> Problem description:
Count up the lines below where the word "some" shows up, and respond with the number alone.

◇ ◇ ◇

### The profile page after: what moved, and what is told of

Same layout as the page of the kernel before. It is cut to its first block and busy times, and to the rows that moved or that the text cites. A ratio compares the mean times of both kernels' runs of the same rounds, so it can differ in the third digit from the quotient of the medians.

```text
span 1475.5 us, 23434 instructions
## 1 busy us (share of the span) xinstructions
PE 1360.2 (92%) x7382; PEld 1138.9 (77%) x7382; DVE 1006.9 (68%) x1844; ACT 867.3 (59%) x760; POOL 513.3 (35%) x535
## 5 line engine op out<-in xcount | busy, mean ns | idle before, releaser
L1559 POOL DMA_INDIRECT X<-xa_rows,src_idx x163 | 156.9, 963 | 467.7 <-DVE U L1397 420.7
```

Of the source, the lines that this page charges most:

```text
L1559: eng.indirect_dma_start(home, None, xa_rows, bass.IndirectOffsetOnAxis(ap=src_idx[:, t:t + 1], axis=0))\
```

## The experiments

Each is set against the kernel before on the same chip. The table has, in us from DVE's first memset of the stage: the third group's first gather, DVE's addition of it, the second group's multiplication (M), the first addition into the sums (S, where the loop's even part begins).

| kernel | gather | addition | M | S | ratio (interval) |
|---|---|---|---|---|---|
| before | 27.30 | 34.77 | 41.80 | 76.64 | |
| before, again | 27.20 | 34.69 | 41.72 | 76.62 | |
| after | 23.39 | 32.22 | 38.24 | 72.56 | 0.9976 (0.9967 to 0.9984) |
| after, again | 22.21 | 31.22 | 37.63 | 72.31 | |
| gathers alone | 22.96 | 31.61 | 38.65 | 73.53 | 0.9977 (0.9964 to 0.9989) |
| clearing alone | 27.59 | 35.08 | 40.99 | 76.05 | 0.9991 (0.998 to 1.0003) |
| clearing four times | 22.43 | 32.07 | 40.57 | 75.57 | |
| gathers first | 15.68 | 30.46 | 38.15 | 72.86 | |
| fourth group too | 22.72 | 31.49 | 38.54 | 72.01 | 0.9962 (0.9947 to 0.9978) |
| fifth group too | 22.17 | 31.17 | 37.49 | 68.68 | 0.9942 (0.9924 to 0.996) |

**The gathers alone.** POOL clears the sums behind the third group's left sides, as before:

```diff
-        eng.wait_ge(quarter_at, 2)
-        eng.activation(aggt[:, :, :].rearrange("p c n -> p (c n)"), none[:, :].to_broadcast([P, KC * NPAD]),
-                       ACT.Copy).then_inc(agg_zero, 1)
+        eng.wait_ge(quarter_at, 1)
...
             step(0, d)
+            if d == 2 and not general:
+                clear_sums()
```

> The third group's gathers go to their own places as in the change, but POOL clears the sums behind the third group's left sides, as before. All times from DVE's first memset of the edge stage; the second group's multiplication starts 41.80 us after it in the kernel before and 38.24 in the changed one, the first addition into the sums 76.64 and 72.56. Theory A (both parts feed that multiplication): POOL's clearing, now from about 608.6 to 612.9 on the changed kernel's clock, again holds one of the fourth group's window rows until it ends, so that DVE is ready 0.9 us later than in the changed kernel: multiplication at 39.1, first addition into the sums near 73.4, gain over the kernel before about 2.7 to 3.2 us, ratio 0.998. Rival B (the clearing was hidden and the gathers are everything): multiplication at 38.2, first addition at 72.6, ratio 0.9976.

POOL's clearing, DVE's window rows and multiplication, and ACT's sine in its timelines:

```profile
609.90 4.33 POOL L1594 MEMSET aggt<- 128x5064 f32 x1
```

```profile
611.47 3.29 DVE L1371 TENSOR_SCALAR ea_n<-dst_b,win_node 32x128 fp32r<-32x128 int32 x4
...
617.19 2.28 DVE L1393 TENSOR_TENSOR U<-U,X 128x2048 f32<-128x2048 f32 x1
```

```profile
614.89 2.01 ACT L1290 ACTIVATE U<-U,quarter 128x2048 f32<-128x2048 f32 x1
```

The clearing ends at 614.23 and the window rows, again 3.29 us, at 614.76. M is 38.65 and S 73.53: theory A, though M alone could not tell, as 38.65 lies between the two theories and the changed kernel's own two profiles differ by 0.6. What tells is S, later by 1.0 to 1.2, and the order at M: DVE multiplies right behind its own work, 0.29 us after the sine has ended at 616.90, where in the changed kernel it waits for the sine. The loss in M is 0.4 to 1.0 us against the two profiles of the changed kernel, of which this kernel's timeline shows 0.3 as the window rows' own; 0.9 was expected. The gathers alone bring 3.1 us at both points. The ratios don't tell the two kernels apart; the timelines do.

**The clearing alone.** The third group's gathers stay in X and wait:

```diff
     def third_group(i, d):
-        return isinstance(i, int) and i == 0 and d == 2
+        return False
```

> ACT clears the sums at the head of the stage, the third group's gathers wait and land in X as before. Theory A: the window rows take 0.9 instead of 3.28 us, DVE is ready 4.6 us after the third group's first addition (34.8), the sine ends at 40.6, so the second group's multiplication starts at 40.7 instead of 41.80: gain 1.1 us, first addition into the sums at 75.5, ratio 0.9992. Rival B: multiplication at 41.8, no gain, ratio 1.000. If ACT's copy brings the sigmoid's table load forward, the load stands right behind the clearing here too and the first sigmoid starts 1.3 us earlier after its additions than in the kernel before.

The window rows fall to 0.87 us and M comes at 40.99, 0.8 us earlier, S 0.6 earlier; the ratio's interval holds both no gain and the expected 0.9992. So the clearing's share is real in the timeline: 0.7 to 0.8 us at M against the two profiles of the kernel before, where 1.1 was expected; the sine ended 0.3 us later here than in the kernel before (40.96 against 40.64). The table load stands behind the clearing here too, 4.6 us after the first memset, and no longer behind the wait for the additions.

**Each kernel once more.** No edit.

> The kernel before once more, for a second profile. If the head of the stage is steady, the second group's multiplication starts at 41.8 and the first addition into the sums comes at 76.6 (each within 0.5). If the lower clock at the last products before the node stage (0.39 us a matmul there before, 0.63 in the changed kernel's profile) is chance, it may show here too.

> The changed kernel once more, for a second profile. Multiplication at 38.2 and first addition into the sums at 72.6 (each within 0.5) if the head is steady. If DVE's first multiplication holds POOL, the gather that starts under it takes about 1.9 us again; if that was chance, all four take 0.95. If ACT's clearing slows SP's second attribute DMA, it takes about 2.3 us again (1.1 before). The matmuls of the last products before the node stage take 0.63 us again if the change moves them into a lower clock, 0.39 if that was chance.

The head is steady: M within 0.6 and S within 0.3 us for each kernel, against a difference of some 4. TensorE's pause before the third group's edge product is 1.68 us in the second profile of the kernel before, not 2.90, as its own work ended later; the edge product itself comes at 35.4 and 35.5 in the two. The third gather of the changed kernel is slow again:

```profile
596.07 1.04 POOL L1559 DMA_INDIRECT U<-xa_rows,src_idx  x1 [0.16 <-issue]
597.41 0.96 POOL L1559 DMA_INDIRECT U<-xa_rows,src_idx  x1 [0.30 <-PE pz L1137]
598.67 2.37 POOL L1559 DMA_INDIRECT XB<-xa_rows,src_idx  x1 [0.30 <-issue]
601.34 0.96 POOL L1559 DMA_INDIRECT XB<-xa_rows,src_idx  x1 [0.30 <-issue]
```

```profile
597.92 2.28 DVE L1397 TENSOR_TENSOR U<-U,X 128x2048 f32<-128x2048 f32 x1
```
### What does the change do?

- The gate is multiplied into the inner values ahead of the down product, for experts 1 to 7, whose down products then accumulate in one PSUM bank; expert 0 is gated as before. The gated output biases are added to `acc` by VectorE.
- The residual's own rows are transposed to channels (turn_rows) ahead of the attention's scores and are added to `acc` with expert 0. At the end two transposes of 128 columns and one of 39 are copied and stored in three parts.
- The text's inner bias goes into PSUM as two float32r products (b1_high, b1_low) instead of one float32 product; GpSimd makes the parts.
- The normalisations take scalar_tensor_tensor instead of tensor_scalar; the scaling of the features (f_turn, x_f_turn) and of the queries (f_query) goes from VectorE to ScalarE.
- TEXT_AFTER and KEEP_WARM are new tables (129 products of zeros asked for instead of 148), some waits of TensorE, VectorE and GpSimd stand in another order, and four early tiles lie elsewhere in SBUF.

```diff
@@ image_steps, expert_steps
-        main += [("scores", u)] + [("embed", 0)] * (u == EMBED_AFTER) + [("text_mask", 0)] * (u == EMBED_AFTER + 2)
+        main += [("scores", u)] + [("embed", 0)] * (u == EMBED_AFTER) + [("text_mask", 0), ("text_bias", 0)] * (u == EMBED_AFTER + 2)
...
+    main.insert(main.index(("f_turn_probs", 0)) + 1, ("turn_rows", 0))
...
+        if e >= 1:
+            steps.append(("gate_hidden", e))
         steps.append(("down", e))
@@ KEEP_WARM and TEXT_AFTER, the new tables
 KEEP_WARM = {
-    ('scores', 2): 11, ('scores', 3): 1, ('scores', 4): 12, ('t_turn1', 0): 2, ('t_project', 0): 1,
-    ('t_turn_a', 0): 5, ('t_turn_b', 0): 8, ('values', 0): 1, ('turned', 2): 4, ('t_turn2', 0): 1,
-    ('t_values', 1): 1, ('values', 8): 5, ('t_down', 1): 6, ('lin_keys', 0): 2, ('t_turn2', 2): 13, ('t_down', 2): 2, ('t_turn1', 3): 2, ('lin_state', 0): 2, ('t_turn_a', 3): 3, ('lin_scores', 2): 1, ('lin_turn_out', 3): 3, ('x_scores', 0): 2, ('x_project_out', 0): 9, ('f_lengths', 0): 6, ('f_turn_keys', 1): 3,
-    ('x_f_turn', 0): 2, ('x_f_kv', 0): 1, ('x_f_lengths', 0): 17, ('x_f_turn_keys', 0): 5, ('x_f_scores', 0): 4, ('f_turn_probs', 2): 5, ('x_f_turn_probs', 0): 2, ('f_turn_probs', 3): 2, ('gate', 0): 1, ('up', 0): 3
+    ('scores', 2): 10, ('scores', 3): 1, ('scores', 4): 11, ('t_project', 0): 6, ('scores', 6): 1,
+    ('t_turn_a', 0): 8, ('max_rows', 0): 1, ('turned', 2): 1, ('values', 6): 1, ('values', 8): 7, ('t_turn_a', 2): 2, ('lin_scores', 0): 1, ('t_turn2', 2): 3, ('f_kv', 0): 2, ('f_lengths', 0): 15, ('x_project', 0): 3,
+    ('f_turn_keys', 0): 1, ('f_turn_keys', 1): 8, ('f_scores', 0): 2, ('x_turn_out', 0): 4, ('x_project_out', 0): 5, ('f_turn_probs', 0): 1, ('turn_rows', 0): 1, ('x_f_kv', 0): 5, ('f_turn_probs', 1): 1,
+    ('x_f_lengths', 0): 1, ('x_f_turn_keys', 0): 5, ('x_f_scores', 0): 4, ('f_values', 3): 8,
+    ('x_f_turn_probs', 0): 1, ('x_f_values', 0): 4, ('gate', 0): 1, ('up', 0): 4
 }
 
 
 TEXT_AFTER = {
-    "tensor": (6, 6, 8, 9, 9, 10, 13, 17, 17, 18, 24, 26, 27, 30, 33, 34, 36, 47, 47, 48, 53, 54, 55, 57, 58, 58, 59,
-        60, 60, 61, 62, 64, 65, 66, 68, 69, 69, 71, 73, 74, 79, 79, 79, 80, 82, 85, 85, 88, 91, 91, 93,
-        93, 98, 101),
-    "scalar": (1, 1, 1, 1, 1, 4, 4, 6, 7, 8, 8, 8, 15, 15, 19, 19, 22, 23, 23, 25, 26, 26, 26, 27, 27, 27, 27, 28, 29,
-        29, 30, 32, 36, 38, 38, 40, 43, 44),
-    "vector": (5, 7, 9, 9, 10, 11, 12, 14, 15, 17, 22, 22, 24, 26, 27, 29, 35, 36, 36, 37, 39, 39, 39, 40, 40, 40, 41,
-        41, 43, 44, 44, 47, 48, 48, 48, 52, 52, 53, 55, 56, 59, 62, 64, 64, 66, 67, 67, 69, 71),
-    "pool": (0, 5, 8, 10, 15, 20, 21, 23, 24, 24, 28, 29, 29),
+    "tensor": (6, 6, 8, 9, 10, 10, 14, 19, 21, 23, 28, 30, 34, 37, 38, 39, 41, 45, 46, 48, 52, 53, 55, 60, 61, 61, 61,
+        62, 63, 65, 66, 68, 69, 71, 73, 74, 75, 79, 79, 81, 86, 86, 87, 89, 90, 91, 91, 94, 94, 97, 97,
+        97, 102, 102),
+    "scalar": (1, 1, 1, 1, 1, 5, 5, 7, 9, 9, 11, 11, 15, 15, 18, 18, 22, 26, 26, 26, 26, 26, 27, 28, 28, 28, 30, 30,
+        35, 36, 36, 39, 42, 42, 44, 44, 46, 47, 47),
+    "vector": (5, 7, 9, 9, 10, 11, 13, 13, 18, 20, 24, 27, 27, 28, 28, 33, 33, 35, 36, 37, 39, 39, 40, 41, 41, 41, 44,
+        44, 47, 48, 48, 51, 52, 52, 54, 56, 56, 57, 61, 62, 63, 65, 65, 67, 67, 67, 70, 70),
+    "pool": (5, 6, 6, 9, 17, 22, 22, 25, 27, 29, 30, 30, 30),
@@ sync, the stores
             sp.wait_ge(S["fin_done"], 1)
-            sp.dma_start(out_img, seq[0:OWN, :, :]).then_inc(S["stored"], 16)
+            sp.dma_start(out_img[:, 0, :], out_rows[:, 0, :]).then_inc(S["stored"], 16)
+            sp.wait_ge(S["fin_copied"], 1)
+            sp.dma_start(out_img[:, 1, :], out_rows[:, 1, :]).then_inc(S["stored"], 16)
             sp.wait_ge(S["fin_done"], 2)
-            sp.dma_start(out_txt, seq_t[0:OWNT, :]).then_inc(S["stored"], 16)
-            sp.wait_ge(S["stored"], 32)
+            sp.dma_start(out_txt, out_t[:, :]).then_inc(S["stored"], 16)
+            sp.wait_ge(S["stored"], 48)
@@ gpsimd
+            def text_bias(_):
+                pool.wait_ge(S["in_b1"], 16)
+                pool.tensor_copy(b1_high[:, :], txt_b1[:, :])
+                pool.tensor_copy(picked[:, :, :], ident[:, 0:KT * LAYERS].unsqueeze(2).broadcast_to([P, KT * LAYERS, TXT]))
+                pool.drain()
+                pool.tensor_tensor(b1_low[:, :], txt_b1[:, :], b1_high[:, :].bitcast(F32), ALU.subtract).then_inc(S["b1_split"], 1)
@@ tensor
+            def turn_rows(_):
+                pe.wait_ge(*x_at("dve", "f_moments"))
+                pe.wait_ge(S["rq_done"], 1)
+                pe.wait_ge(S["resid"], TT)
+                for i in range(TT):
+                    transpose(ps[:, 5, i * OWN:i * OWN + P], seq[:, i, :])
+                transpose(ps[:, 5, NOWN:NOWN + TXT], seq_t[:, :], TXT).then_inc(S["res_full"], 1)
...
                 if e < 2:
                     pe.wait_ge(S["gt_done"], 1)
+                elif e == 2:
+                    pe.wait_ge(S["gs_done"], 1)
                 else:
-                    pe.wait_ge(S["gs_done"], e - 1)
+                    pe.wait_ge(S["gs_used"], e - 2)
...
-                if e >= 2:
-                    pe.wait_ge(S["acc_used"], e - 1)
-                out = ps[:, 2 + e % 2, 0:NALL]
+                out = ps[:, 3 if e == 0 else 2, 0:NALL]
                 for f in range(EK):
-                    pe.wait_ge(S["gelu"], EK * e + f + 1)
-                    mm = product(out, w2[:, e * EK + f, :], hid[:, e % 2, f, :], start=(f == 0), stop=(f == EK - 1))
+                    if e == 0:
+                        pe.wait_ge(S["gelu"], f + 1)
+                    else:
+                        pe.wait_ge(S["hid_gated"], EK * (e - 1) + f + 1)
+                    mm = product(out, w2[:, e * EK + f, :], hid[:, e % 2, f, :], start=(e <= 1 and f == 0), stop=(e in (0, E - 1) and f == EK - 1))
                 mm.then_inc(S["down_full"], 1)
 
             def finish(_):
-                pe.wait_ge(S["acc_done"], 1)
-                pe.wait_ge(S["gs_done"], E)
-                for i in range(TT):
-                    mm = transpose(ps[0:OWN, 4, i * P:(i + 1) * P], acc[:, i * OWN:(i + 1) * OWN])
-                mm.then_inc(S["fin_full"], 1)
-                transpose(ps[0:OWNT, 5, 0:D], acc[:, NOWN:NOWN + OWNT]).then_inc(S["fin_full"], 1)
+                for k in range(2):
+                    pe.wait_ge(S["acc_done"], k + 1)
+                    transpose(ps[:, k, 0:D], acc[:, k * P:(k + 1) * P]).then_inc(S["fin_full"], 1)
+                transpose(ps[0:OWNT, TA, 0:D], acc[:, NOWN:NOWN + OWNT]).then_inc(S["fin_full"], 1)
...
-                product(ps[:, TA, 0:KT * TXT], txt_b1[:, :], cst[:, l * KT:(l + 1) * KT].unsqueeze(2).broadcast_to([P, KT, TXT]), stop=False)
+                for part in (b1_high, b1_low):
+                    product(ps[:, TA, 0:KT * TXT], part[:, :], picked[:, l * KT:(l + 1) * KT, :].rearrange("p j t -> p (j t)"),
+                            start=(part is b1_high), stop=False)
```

◇ ◇ ◇

> Final answer:
2